- Activity
Give the number of lines in the records below that contain the word "scale", and nothing more.

Start of Records for the task

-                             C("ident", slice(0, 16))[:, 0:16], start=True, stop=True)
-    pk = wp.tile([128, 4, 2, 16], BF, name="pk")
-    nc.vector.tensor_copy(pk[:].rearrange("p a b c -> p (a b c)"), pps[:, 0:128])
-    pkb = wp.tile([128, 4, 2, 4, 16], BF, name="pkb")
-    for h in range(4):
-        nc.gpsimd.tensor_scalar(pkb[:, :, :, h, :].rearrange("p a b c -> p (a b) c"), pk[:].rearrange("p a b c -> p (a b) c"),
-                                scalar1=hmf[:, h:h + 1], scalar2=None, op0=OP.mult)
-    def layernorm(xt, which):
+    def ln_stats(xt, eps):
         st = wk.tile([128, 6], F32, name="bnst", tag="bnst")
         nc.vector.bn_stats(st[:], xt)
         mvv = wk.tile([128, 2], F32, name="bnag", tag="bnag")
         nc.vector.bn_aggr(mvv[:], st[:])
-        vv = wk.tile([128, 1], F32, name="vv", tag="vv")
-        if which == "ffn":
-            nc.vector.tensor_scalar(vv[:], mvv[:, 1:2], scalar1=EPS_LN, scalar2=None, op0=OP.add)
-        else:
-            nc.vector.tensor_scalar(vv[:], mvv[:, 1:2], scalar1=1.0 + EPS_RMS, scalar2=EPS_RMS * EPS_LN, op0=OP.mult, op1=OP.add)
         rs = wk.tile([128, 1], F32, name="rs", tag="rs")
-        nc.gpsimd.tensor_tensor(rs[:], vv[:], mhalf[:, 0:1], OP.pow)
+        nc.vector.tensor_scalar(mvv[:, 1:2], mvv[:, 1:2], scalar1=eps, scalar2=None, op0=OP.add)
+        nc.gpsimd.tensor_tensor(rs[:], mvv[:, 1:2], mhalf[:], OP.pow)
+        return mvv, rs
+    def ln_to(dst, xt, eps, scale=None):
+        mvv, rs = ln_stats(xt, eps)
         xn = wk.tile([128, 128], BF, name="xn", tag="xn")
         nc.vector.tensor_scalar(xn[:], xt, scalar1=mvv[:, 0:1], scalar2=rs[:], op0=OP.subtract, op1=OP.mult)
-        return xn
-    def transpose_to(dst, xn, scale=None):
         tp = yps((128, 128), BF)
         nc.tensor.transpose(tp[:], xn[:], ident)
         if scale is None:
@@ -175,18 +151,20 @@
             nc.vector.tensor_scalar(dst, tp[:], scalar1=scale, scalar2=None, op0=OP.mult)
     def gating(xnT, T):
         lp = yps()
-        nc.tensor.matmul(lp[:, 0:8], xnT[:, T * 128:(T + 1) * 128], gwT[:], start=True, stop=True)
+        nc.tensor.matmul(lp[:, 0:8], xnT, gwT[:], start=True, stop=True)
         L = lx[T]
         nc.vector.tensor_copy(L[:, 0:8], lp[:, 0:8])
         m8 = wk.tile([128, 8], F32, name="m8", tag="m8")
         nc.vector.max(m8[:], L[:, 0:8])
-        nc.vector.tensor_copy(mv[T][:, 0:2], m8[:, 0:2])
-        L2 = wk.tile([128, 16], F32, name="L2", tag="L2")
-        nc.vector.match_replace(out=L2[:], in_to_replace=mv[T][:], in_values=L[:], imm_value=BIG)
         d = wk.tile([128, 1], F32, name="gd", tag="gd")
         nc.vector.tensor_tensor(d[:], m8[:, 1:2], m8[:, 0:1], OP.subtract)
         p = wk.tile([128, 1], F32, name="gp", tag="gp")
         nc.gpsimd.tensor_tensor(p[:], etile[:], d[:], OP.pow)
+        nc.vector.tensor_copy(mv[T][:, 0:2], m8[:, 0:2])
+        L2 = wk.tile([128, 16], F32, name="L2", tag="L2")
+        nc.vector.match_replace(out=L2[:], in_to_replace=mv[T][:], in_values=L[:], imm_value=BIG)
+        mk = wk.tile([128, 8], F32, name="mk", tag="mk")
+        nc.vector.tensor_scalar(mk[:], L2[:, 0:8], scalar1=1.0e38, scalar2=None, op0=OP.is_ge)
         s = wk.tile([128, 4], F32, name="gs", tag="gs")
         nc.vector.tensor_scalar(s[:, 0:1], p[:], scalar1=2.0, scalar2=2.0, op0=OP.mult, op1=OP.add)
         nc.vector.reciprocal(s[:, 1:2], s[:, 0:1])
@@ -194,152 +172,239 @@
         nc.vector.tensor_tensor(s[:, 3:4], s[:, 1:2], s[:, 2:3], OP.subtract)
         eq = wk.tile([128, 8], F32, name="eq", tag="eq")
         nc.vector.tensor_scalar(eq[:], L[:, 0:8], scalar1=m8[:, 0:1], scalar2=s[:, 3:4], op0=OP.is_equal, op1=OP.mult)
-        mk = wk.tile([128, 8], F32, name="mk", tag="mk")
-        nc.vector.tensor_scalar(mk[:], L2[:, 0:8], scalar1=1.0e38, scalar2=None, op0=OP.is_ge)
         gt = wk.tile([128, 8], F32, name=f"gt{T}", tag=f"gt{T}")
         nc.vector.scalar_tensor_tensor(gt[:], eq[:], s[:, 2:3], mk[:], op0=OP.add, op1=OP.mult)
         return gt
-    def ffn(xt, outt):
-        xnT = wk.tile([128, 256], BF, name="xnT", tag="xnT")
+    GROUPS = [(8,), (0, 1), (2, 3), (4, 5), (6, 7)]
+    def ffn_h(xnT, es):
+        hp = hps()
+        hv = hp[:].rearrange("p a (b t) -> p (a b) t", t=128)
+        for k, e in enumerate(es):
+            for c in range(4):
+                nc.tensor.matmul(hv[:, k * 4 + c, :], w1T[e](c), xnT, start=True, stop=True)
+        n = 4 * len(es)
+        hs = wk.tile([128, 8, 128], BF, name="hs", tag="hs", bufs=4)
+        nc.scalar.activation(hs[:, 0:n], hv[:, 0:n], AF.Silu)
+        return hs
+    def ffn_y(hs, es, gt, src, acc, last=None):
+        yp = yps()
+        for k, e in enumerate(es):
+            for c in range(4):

End of Records for the task

- Your response
4